Launched onto a suborbital trajectory by a Delta IV Heavy launch vehicle, the Shuttle-D uses its NTR engine to provide the final velocity boost to Low Earth Orbit.
The original Shuttle-D was also designed as a cargo transport, able to carry a maximum of 50,000 kg of UCGO cargo in 18 slots. Actual payload to orbit may depend on the launch vehicle used and its abilities, with 10,000 kg being a realistic target with the Themis-A launch vehicle. UMMU support is also included, being able to carry 2 crew members with an oxygen supply for roughly 2 years 3 months. Crewmembers EVA'ed through the main dock can also activate the payload bays and the airlock via UMMU action areas.
The Shuttle-D can be flown via the Glass Window view or the Virtual Cockpit, which features a pair of functional MFD's. Vessel status can be monitored via various information displays on the HUD and the payload bays gear are controllable from there as well. Future versions may also include 2d panel displays and more displays in the Virtual Cockpit.

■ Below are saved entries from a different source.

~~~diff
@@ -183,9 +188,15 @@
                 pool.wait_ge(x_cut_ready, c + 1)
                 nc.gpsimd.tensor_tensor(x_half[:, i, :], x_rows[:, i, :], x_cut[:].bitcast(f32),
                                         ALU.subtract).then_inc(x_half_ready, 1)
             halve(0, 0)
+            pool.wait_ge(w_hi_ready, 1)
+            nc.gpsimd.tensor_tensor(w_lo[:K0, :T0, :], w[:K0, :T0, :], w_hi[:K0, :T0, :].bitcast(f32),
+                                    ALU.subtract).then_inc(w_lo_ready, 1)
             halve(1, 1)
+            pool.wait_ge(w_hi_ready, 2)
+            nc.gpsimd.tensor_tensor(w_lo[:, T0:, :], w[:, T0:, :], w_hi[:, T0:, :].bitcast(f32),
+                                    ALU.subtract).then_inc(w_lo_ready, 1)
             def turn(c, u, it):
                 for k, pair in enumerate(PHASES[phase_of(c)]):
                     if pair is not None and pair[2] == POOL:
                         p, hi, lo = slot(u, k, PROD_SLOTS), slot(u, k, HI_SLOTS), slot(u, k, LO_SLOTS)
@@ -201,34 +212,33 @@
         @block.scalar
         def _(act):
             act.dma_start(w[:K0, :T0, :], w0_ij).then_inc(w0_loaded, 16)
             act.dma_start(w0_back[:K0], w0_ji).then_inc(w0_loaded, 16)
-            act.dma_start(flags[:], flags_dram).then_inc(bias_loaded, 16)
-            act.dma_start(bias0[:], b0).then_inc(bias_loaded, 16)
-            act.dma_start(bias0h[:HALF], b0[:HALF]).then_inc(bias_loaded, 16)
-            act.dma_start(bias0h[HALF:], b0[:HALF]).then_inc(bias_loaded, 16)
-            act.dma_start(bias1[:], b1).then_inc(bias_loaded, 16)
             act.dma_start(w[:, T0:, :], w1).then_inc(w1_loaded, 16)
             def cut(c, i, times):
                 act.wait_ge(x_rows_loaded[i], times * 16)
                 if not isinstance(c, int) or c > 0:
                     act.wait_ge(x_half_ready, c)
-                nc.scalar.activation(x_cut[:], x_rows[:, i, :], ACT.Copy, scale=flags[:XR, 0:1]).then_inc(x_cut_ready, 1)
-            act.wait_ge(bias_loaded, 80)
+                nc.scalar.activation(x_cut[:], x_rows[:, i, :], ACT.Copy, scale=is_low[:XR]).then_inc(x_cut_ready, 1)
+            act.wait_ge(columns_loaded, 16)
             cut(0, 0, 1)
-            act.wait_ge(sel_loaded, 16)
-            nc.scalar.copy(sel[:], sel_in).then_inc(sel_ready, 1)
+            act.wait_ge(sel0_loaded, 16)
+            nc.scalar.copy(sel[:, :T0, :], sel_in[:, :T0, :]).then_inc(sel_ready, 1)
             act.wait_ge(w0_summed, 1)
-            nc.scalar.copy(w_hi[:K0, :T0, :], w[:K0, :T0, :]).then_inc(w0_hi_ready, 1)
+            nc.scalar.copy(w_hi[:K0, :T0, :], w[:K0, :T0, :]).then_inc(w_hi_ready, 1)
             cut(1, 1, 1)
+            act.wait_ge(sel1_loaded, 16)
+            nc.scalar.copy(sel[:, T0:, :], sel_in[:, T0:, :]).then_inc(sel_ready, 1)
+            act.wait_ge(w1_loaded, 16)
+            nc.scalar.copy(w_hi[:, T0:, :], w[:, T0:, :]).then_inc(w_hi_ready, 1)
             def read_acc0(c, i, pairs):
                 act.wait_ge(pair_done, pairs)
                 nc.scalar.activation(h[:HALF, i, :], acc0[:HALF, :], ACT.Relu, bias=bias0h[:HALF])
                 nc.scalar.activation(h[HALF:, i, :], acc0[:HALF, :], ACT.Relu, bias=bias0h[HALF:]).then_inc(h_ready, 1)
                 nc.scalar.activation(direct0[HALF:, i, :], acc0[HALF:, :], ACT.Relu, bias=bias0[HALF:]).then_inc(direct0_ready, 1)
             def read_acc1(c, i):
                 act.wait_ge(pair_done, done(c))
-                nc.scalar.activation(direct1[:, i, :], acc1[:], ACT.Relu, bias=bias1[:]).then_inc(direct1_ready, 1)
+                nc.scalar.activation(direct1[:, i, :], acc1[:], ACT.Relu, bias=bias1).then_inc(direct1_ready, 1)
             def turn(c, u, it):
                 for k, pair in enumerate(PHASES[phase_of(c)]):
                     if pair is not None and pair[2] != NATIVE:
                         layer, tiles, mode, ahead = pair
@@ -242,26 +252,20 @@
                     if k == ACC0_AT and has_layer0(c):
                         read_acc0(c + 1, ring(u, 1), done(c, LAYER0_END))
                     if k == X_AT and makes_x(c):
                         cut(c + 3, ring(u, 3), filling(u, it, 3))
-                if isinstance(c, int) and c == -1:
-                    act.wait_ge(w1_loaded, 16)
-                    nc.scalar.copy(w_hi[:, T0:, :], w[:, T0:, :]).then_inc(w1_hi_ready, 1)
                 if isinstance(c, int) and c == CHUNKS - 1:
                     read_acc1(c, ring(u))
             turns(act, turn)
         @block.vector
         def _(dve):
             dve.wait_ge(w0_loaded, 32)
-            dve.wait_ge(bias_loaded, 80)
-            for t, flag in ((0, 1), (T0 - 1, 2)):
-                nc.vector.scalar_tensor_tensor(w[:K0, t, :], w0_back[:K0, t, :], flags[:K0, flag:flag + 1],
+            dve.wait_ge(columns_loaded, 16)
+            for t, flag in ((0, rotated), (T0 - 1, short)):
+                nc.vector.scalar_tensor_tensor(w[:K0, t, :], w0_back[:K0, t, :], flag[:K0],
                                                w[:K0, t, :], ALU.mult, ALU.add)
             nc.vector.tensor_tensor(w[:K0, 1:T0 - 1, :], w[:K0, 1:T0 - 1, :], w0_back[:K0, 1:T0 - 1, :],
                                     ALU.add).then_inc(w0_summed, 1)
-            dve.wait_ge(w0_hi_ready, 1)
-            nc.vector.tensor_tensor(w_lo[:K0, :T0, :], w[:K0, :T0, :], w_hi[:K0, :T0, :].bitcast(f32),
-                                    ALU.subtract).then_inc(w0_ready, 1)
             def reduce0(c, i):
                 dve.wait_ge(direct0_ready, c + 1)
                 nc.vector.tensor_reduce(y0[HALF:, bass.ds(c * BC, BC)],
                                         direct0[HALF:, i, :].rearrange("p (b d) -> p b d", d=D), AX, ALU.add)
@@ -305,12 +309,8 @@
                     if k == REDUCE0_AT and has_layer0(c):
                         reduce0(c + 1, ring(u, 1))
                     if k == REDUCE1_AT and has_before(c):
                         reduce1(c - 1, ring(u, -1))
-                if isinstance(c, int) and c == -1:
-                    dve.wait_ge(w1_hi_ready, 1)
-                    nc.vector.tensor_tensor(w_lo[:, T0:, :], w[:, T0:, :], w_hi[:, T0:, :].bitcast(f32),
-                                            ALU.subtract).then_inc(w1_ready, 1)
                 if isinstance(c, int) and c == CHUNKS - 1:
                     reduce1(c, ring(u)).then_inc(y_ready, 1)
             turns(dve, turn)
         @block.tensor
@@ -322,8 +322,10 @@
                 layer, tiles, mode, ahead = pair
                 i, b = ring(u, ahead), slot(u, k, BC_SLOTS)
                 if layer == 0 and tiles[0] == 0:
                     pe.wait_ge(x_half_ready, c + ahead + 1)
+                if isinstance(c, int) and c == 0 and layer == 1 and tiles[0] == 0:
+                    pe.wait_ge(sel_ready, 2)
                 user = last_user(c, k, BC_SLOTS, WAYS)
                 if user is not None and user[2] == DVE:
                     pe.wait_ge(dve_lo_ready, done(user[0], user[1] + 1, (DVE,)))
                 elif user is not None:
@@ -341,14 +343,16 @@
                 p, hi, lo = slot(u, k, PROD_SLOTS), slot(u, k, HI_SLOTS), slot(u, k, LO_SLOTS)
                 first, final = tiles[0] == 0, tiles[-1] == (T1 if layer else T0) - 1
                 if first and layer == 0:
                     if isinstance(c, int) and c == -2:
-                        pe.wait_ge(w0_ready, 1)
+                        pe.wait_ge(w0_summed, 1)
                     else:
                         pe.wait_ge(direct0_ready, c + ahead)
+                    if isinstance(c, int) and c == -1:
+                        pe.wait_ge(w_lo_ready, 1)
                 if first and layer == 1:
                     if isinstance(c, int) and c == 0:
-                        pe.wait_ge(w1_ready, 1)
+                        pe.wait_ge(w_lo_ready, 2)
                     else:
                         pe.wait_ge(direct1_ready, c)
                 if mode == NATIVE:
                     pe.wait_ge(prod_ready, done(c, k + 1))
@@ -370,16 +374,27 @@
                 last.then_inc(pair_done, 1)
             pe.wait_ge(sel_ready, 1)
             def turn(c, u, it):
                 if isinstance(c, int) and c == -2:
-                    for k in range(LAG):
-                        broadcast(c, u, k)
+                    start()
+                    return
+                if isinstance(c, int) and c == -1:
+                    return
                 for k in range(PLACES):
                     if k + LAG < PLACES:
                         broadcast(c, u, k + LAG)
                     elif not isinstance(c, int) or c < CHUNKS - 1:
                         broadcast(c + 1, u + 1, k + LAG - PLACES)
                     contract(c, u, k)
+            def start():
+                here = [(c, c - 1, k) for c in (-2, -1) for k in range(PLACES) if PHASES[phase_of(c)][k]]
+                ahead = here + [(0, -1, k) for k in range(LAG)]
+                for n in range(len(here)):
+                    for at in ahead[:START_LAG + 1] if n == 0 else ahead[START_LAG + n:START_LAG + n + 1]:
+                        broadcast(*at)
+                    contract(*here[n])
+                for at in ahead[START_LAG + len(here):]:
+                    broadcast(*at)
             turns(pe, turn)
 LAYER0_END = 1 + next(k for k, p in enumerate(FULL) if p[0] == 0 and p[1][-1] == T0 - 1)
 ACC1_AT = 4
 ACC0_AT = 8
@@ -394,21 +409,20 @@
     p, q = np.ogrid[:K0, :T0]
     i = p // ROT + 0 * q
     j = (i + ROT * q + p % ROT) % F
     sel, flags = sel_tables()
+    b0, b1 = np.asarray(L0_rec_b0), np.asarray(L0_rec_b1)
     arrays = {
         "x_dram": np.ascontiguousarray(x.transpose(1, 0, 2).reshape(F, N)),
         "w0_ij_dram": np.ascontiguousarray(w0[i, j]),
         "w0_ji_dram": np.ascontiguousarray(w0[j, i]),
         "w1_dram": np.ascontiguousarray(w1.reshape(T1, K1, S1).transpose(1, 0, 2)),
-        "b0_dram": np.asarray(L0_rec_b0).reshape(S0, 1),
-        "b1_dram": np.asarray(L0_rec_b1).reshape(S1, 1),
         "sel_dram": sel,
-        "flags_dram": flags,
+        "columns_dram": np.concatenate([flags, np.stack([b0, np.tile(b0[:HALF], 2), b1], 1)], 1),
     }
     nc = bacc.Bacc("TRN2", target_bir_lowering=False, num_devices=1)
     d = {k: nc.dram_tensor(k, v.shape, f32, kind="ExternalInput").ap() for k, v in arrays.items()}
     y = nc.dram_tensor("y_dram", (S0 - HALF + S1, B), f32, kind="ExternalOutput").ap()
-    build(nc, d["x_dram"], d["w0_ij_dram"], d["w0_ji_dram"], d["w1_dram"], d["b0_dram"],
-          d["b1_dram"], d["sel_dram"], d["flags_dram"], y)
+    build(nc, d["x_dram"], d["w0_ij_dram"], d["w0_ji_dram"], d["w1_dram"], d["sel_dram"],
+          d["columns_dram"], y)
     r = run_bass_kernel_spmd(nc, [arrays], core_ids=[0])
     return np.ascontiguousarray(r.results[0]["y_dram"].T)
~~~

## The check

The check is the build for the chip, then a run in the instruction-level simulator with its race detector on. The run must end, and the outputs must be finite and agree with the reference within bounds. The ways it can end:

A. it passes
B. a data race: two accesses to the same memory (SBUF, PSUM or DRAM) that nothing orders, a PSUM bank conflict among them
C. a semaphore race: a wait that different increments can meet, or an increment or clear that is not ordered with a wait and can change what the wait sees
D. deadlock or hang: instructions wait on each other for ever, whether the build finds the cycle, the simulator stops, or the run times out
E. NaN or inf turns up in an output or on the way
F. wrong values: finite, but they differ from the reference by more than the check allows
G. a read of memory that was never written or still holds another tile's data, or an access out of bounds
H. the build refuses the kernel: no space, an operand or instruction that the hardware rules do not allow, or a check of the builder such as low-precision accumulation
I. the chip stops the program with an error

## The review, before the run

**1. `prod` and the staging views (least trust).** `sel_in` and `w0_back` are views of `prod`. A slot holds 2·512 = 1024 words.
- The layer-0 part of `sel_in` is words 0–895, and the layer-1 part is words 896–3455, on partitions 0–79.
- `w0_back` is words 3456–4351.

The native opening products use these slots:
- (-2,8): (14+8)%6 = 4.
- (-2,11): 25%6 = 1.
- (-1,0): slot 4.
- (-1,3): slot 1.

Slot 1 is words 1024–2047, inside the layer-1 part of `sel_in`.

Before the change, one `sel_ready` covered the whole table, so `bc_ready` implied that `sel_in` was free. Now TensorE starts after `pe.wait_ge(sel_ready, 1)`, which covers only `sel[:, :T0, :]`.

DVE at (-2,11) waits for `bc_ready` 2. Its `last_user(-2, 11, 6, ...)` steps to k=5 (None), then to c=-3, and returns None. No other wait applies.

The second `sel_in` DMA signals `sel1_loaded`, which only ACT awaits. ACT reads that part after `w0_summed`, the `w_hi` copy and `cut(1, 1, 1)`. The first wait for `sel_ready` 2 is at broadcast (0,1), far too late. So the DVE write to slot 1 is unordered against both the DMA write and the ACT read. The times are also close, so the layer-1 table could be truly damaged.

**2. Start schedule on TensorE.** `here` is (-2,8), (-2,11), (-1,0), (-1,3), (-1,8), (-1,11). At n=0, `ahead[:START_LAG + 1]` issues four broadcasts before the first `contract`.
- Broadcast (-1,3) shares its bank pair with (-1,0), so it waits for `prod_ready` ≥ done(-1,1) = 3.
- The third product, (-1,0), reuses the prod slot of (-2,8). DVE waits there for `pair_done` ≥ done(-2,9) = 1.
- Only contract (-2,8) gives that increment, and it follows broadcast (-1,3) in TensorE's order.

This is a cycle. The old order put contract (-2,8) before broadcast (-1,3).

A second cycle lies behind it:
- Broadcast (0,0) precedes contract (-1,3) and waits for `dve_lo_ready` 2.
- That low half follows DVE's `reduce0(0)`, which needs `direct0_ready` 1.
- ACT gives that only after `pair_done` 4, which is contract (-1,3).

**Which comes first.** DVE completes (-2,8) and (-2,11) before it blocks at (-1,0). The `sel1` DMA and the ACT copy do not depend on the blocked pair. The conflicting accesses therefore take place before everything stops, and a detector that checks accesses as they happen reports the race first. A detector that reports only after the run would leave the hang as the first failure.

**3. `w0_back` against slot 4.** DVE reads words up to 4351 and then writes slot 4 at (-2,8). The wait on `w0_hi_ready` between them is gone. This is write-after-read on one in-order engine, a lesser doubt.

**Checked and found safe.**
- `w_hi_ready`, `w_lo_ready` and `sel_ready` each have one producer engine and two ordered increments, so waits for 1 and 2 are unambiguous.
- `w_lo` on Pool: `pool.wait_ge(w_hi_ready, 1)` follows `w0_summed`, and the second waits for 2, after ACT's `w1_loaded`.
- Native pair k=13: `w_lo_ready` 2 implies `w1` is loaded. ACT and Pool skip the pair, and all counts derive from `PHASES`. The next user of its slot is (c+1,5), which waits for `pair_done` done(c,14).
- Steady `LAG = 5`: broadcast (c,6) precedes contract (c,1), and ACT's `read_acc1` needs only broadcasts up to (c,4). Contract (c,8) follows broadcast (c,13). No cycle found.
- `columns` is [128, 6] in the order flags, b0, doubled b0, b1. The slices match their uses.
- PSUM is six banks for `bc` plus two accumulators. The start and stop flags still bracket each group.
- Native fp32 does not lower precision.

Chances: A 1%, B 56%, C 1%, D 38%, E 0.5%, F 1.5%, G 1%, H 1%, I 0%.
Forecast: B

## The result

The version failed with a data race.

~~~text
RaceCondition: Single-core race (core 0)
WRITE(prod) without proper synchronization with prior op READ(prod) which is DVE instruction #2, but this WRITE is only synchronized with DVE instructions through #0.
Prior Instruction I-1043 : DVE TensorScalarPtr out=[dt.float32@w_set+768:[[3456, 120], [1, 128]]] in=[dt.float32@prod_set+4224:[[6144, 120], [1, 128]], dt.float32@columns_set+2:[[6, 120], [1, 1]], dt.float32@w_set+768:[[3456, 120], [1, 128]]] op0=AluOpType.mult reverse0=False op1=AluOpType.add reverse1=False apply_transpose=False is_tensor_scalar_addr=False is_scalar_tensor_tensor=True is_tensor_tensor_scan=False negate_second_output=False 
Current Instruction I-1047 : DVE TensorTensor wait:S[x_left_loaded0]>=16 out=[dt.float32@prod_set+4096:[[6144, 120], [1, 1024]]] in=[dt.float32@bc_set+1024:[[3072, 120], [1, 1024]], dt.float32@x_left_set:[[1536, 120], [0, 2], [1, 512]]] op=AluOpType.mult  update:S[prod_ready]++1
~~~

The RCS thrusters use Hydrogen Peroxide mono propellant fuel for attitude control and course corrections. The relatively low ISP (1.6 kN·s/kg in Vacuum) makes efficient use of RCS fuel important throughout a mission.
History and evolution
The Shuttle-D was originally inspired by the Shuttle-A cargo transport included with the standard Orbiter installation. Although originally designed with capabilities similar to the Shuttle-A, the design concept evolved in its later stages towards a more realistic design, based off of current or near term technology. The engine design was based off of the Russian RD-0410 Soviet NTR design, allowing for a high ISP, medium-to-low thrust engine in a much smaller package than the American NERVA.
The Shuttle-DB variant of was created for the 1.1 release, a redesign of the original DA version with an additional fuel tank in place of the cargo bay and an alternate RCS configuration for use while docked with other vessels. The DB version was intended for use as a tug for modules on orbit.